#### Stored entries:
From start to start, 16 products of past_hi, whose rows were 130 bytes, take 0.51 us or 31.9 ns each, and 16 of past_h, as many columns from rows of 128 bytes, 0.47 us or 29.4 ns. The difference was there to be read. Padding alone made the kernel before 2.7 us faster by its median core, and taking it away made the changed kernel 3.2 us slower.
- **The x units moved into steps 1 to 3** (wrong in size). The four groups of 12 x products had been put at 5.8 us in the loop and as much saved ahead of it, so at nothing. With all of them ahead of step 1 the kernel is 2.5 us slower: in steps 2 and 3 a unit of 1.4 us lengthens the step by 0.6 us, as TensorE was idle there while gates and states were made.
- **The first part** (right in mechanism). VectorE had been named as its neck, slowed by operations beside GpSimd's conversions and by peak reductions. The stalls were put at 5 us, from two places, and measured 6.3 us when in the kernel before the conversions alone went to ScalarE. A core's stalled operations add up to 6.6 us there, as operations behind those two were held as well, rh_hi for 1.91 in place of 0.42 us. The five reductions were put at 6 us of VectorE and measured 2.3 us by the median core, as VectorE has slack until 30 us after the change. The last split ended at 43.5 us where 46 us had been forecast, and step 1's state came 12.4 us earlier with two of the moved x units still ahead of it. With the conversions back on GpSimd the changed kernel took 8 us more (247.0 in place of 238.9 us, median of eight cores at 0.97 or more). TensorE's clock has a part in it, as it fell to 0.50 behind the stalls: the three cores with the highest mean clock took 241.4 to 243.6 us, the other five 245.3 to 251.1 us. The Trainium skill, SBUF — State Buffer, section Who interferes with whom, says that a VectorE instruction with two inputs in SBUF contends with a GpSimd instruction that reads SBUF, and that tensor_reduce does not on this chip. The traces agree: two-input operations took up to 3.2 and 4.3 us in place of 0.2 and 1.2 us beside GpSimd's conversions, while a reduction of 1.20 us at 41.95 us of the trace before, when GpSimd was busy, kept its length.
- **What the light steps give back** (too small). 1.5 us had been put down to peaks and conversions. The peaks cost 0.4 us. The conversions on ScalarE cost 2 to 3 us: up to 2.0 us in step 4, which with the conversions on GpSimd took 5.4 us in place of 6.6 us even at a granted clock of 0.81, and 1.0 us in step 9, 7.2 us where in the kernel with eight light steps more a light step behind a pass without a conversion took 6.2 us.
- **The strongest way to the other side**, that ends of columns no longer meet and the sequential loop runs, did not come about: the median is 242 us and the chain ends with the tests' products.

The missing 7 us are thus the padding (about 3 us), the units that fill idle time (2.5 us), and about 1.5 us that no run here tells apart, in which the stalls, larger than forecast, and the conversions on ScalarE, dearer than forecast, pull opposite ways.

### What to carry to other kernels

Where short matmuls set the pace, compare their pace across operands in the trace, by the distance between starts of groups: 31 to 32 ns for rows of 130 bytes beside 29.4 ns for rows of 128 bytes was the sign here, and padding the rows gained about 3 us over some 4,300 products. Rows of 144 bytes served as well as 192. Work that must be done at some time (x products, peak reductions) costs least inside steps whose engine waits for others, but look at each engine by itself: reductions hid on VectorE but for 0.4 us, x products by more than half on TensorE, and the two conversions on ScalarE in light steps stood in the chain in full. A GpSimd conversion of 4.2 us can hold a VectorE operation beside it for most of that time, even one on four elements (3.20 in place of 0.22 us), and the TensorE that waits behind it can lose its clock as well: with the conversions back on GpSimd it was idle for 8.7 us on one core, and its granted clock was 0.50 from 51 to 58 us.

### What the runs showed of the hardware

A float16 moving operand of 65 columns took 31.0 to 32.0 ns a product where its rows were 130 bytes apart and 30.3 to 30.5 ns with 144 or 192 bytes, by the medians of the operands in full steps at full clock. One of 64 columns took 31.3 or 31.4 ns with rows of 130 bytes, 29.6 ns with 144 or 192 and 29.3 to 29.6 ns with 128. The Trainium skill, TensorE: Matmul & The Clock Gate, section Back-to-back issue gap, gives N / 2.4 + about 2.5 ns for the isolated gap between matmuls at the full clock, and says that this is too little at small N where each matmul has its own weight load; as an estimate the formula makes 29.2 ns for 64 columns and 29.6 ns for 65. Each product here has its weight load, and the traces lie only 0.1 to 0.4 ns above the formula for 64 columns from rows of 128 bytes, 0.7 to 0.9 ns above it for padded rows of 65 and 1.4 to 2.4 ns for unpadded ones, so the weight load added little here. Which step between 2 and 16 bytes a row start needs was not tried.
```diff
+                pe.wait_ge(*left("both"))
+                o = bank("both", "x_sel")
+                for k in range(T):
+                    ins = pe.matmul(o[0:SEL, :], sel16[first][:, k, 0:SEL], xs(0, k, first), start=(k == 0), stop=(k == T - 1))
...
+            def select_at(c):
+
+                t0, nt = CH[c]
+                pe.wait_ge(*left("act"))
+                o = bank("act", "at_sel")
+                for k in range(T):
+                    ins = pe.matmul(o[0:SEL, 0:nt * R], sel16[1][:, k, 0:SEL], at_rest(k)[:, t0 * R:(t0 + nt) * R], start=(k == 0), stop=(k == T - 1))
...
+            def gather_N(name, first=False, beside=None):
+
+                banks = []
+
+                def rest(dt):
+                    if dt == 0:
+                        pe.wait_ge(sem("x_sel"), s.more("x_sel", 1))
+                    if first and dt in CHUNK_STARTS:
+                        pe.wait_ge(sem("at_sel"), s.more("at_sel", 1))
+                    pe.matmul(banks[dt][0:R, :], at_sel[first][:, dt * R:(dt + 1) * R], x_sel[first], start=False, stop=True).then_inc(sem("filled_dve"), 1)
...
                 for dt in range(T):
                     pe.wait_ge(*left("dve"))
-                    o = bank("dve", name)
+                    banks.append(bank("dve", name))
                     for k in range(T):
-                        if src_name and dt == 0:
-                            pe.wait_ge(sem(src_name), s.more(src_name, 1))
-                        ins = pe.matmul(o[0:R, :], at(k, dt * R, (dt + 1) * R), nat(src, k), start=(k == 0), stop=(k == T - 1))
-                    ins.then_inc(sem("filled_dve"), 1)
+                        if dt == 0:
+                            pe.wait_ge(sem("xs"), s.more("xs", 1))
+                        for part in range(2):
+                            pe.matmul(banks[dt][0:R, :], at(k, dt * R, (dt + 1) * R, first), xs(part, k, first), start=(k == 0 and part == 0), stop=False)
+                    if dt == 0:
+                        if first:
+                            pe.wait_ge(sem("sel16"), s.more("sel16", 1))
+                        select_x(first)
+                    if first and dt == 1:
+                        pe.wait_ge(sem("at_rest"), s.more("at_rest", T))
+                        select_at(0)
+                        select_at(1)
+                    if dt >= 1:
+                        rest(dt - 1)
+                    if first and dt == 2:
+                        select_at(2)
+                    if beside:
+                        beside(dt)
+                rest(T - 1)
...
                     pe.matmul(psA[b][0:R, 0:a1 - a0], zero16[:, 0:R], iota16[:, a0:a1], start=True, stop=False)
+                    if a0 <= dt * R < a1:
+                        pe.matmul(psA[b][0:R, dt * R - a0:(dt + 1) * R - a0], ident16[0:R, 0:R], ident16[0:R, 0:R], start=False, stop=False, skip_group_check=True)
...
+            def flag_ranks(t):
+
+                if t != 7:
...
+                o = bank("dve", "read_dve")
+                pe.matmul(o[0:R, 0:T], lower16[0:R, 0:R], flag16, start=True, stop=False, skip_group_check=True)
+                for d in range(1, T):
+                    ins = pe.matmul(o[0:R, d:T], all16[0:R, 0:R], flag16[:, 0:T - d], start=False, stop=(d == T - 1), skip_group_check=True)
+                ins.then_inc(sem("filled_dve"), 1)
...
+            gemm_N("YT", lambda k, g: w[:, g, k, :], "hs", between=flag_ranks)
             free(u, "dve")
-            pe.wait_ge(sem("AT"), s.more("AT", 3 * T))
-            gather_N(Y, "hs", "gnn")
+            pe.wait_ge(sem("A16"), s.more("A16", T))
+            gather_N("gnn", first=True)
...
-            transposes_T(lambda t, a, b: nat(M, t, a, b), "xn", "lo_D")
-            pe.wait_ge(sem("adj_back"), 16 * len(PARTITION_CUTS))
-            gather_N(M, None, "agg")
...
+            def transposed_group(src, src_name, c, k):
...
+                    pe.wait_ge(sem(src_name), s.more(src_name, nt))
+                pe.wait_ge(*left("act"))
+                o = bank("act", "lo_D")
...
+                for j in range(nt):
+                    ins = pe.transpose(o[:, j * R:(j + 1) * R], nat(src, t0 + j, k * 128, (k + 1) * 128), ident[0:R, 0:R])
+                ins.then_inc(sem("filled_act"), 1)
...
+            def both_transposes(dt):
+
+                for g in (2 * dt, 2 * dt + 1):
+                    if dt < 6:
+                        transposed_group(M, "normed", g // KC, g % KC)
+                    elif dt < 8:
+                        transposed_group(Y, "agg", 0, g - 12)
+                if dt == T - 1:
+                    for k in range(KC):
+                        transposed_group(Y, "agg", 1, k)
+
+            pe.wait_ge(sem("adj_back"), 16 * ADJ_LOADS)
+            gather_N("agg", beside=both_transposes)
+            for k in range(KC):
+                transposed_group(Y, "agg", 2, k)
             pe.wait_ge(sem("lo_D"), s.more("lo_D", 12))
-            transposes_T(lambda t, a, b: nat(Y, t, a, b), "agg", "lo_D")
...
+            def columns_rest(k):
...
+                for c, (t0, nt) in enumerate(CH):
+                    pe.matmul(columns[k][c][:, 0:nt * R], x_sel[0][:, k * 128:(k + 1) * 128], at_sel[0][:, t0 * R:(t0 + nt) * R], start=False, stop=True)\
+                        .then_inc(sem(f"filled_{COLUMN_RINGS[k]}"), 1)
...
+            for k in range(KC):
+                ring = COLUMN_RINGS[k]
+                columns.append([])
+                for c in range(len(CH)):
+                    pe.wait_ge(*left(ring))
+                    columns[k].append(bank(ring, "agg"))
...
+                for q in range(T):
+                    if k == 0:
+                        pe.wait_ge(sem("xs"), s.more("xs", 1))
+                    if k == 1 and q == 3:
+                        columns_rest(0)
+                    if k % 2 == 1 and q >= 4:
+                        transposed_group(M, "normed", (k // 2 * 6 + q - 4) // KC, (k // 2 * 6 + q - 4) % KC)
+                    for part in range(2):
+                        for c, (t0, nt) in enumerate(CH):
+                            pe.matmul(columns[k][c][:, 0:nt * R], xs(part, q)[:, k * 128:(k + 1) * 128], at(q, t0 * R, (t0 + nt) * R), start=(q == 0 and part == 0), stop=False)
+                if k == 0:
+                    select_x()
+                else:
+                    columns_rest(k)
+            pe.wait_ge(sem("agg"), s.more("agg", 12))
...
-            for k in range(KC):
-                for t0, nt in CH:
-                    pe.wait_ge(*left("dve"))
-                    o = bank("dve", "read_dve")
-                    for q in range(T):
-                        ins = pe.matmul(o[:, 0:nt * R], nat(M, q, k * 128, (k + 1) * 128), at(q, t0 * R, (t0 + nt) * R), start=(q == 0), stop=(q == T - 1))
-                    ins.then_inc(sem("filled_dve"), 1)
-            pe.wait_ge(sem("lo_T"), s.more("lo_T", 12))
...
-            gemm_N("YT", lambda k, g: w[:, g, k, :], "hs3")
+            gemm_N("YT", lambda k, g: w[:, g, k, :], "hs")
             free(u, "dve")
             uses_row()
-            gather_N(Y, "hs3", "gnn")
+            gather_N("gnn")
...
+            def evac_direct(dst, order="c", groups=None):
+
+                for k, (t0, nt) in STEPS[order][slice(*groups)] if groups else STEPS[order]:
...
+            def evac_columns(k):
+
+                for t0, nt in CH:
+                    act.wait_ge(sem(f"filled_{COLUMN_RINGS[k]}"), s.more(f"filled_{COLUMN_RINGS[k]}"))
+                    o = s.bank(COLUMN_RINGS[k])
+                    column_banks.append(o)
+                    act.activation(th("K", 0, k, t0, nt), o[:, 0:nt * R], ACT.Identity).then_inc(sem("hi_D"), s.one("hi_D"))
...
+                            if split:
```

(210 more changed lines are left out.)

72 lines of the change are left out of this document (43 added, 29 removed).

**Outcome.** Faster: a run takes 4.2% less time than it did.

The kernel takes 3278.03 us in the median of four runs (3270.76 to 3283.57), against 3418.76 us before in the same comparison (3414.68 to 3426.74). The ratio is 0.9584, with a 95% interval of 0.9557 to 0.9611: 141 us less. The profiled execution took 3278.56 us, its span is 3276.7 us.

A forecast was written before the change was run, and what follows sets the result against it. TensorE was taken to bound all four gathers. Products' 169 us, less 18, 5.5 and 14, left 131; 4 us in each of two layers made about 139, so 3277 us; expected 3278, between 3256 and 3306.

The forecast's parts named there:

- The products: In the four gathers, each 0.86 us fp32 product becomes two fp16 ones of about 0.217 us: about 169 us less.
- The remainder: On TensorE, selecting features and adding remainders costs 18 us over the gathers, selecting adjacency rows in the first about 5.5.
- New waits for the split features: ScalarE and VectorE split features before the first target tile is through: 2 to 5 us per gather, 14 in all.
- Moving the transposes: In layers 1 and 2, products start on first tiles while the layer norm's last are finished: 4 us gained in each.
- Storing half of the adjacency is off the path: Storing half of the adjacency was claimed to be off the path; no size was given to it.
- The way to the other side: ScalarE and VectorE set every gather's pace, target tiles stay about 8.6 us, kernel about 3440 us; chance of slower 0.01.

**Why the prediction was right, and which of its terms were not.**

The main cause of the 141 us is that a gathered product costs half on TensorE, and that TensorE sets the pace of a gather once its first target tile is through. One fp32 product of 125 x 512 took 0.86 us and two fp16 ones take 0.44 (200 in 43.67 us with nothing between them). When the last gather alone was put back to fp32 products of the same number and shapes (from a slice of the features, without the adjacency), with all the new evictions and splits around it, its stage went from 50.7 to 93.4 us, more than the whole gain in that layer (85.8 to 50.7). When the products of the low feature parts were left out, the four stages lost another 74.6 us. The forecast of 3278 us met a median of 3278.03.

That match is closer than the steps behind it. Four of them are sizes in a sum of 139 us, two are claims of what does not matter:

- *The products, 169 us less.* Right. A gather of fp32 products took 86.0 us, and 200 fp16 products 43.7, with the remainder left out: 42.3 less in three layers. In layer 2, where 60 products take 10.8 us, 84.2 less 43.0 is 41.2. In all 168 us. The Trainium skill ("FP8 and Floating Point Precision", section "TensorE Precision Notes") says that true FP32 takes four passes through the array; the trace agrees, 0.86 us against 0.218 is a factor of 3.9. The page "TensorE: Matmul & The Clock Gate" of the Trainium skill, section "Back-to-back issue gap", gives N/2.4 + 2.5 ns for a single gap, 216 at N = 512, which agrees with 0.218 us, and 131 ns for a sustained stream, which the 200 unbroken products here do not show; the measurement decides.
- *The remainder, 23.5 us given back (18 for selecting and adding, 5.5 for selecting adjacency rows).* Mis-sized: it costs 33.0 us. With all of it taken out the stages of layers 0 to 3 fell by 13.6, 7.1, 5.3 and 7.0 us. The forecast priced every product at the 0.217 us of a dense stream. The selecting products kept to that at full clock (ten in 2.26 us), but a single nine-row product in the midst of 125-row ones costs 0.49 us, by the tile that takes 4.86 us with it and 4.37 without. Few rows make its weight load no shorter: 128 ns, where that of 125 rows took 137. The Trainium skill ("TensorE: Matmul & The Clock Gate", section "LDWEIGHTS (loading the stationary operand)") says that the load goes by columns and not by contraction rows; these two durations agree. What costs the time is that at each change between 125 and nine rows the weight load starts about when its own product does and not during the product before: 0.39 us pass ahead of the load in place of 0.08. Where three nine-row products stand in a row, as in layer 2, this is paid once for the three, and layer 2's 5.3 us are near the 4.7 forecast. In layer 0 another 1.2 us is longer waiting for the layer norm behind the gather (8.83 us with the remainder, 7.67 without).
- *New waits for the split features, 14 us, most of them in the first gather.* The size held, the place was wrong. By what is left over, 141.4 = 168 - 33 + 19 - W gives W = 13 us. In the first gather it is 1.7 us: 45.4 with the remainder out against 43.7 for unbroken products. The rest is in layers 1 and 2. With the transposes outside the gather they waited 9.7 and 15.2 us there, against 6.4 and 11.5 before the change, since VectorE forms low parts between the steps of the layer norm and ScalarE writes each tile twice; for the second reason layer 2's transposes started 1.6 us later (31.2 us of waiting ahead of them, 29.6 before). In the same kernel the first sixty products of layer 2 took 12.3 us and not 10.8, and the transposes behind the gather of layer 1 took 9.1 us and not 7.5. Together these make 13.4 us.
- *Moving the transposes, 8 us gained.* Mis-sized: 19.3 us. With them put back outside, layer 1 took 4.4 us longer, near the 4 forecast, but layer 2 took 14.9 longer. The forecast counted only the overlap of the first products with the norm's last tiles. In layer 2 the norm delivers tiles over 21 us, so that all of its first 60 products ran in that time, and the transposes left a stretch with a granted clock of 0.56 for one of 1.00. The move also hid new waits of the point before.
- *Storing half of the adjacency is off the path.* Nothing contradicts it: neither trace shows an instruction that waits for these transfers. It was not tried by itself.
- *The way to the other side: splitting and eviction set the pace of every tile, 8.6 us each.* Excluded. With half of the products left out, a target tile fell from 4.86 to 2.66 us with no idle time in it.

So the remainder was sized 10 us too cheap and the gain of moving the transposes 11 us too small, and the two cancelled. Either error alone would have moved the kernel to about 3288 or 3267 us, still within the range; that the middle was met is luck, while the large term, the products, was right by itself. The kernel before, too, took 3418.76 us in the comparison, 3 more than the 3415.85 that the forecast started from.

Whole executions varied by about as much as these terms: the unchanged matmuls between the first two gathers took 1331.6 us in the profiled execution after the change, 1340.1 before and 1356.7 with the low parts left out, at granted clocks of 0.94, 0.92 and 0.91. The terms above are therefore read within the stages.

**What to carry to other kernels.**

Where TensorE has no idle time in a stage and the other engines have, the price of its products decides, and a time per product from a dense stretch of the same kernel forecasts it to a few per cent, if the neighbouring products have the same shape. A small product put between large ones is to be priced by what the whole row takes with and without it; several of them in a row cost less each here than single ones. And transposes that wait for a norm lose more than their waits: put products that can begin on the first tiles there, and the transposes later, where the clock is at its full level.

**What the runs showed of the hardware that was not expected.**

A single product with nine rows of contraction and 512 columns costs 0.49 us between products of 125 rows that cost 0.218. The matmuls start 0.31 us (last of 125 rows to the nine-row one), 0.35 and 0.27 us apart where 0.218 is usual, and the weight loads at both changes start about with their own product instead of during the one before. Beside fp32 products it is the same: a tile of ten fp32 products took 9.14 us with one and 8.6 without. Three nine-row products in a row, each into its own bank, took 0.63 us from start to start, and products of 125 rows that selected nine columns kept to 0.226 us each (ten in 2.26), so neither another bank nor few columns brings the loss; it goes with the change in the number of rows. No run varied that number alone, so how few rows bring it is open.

#### Task:
Looking at the records above, return exactly the lines from the line with "- *Storing half" to the line with "was not expected.**", both ends included.

#### Answer to the exercise:
- *Storing half of the adjacency is off the path.* Nothing contradicts it: neither trace shows an instruction that waits for these transfers. It was not tried by itself.
- *The way to the other side: splitting and eviction set the pace of every tile, 8.6 us each.* Excluded. With half of the products left out, a target tile fell from 4.86 to 2.66 us with no idle time in it.

So the remainder was sized 10 us too cheap and the gain of moving the transposes 11 us too small, and the two cancelled. Either error alone would have moved the kernel to about 3288 or 3267 us, still within the range; that the middle was met is luck, while the large term, the products, was right by itself. The kernel before, too, took 3418.76 us in the comparison, 3 more than the 3415.85 that the forecast started from.

Whole executions varied by about as much as these terms: the unchanged matmuls between the first two gathers took 1331.6 us in the profiled execution after the change, 1340.1 before and 1356.7 with the low parts left out, at granted clocks of 0.94, 0.92 and 0.91. The terms above are therefore read within the stages.

**What to carry to other kernels.**

Where TensorE has no idle time in a stage and the other engines have, the price of its products decides, and a time per product from a dense stretch of the same kernel forecasts it to a few per cent, if the neighbouring products have the same shape. A small product put between large ones is to be priced by what the whole row takes with and without it; several of them in a row cost less each here than single ones. And transposes that wait for a norm lose more than their waits: put products that can begin on the first tiles there, and the transposes later, where the clock is at its full level.

**What the runs showed of the hardware that was not expected.**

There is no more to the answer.